Index sorting on low cardinality fields

Hey,

I have been playing around with index sorting and cannot make sense of my results. Basically I have a keyword field named is_existing that is either true or false as possible values, or may not be set at all. Basically every search has a is_existing: true filter.

My assumption here was that by using index sorting on this field, I would be able to speed up all those searches, because they are touching less than 40% of the data, meaning we could basically skip 60% of the data with every search.

What I am seeing however after reindexing the data with index sorting enabled is, that searches are actually slower than without index sorting (i.e. a 70ms search now takes 85ms).

I have already played around with the sort order and putting missing fields first/last and there does not seem to be a difference. This is on Elasticsearch 8.18.

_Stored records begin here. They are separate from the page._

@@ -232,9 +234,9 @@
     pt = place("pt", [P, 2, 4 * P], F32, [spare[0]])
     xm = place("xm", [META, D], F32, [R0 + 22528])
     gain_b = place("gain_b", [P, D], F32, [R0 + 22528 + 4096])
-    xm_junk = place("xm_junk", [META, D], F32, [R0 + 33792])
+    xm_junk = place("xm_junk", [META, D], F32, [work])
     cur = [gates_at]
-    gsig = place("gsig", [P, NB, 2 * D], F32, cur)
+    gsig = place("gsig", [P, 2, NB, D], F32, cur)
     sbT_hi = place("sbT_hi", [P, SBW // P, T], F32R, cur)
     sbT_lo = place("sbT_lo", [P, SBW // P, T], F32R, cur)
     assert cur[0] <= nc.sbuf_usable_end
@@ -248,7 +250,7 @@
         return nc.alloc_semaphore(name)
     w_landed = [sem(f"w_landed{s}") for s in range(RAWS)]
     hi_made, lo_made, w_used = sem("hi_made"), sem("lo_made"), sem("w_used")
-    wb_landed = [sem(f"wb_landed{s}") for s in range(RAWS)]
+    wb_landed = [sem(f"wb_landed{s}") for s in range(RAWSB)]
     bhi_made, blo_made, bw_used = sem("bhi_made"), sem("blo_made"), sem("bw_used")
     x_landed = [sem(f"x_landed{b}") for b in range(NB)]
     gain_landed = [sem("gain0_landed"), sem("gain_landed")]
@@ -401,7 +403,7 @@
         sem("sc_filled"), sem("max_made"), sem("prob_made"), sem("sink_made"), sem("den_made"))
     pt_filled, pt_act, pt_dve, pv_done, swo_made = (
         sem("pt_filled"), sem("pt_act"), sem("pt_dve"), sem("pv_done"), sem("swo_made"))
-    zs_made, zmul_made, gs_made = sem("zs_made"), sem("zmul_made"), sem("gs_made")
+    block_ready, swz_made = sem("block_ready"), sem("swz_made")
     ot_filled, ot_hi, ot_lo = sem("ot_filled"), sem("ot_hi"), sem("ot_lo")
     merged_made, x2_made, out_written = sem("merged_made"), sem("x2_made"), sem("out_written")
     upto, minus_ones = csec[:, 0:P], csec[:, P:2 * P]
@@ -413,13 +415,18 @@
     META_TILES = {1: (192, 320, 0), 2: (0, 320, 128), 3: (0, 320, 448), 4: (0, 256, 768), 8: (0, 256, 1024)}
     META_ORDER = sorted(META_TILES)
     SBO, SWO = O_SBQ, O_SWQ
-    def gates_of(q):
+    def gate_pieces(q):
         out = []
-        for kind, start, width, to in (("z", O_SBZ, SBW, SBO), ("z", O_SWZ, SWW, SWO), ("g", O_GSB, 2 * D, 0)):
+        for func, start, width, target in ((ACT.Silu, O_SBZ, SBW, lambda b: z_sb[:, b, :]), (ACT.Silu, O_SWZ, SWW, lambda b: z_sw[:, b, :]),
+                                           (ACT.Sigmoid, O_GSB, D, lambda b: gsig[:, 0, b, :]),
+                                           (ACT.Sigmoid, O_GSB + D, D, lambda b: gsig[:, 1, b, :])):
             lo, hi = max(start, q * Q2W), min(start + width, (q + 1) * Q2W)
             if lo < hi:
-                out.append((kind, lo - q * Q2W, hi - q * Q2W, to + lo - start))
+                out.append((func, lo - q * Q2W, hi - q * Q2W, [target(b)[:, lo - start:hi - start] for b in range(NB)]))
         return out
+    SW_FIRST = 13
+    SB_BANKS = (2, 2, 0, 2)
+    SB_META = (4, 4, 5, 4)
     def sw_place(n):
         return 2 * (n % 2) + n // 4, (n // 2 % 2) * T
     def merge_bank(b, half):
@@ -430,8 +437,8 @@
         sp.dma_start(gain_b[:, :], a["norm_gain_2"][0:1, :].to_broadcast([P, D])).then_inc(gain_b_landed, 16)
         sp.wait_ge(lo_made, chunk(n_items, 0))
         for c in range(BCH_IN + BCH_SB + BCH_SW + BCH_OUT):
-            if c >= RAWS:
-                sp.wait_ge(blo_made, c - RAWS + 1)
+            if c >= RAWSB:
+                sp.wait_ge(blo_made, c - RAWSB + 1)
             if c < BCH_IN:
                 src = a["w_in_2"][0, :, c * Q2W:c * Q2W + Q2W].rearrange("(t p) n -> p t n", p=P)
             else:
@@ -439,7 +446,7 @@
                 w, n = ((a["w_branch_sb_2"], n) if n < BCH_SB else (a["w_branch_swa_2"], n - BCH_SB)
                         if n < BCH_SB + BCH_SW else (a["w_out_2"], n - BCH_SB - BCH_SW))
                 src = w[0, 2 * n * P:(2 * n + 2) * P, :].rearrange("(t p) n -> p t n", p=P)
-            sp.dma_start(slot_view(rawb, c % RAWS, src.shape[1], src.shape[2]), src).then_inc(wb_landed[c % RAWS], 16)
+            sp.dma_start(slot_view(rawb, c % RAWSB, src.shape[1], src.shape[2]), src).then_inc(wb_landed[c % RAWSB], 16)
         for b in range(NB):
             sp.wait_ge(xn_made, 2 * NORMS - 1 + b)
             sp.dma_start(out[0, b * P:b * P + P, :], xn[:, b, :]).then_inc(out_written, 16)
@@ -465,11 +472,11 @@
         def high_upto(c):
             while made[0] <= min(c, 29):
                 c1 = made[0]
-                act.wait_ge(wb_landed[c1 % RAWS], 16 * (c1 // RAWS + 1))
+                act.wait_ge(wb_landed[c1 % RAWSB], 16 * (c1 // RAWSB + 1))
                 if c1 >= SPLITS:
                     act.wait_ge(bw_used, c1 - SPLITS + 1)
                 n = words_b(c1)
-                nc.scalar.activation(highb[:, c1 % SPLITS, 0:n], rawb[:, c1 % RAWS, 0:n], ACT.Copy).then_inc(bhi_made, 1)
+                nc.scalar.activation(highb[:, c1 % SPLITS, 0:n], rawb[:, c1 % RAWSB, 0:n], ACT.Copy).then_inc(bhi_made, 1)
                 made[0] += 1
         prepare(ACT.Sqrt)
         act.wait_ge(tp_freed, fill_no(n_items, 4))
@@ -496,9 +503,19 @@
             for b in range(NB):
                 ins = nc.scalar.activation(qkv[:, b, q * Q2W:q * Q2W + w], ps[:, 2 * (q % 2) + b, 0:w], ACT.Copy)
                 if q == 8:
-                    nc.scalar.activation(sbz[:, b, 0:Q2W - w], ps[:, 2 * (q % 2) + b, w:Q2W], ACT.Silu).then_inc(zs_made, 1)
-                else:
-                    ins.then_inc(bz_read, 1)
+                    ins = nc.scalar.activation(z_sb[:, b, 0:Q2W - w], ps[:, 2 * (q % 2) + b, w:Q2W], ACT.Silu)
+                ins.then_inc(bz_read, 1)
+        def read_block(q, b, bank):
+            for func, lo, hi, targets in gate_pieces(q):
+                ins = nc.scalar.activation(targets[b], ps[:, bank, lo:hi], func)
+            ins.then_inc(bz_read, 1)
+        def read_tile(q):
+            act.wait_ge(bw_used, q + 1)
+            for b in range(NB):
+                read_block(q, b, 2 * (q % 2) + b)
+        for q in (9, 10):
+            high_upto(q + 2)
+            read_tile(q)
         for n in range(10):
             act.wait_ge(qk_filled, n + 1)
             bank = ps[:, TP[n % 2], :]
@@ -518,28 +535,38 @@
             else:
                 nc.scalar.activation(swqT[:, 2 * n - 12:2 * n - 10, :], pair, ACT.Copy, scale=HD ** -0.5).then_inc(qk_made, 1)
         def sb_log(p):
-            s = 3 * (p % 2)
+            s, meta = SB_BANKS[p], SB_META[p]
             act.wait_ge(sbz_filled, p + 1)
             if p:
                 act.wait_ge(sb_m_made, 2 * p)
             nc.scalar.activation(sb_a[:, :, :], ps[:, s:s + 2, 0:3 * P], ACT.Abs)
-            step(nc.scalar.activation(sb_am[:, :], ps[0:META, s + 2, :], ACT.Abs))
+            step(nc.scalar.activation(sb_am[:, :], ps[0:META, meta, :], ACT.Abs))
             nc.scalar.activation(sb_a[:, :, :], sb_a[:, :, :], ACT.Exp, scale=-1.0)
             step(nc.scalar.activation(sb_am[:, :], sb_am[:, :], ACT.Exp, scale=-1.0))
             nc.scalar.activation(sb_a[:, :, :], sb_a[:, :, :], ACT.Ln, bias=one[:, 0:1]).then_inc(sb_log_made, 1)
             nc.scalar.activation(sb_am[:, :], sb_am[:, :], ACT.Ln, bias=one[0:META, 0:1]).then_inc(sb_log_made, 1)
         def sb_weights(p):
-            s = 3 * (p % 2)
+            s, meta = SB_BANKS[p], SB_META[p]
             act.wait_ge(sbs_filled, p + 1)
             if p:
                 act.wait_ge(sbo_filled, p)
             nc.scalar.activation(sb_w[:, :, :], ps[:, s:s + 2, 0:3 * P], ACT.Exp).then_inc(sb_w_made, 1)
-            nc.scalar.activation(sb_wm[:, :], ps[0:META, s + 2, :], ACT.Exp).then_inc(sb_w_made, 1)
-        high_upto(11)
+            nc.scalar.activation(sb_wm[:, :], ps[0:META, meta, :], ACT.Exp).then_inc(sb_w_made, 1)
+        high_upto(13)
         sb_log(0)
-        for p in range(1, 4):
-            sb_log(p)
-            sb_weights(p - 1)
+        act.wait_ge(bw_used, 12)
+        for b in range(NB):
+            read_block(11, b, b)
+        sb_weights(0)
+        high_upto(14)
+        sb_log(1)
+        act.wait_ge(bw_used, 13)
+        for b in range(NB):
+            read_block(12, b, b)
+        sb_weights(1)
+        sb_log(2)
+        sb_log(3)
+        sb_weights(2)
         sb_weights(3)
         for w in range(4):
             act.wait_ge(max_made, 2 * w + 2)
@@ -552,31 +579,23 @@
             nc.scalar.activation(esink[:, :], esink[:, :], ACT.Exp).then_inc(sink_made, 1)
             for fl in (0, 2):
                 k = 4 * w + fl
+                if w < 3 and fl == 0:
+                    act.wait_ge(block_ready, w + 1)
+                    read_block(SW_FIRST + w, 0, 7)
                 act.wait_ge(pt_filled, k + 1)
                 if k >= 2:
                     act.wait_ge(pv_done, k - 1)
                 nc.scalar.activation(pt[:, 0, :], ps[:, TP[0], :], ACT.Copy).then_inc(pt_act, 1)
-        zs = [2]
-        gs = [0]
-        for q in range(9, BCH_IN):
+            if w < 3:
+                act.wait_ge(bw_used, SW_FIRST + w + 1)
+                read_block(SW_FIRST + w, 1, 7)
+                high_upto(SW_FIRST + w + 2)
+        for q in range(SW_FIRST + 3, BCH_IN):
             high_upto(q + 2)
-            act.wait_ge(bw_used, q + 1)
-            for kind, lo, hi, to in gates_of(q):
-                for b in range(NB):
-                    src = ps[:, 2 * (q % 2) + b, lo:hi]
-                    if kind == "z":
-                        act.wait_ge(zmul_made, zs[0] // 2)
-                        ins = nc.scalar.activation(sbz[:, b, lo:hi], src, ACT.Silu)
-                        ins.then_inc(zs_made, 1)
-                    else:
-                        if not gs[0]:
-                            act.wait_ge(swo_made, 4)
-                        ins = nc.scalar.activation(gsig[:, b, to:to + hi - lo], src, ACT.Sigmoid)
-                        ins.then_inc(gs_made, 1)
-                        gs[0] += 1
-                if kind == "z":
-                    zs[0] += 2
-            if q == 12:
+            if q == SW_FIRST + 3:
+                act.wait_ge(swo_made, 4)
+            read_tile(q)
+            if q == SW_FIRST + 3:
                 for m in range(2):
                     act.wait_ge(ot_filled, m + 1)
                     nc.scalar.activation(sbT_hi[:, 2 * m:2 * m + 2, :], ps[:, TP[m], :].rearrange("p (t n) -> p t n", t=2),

What am I missing here that could cause this?

Thanks for any pointers.

–Alex

@spinscale that’s interesting. Can you share an example of the mapping and query that you are seeing this behavior on. I can probably take a look at it and give you some suggestions or dig into the code a bit at the very least to better explain what’s going on.

Hey John,

thanks for replying!

Unfortunately I cannot share a minimal example, because this runs against a big live production dataset and the query itself is pretty complex.

Fast variant:

No index sorting. is_existing is of type keyword and contains only true or false or nothing as possible values.

Slower variant: Same mapping as above, but index sorting is configured like this:

index": {
      "sort.field": "is_existing",
      "sort.order": "desc",
      "sort.missing" : "_last"
}

I also tested when changing the sort.order to asc with no difference. My base assumption here was that true should be stored before false and before missing, so that Lucene only has to scan the first part of a segment.

Hope that helps!

–Alex

In such a scenario I might consider putting the data into different indices depending on value of that field. If, as you state, the queries are almost always for a specific value.

I think your assumptions are good about how this would work.

Docs would agree as well: Index sorting settings | Reference

What I was hoping to get out of an example was to validate a couple of things. Sorting will only show a performance improvement when both the index and the query are sorted. It’s not a general purpose filtering mechanism.

So a modified example from the docs is something like this:

PUT events
{
  "settings": {
    "index": {
      "sort.field": "is_existing",
      "sort.order": "desc"
    }
  },
  "mappings": {
    "properties": {
      "timestamp": {
        "type": "keyword"
      }
    }
  }
}

AND

GET /events/_search
{
  "size": 10,
  "sort": [
    { "is_existing": "desc" }
  ],
  "track_total_hits": false
}

Are you setting up the search request appropriately? Note that track_total_hits set to false is necessary so we aren’t looking to count everything that matches outside of the first 10 in this example.

Also just because it pings in my head. Have you considered using a boolean field there instead of a keyword it wouldn’t surprise me if that’s much more efficient (but to be fair that’s a completely separate optimization).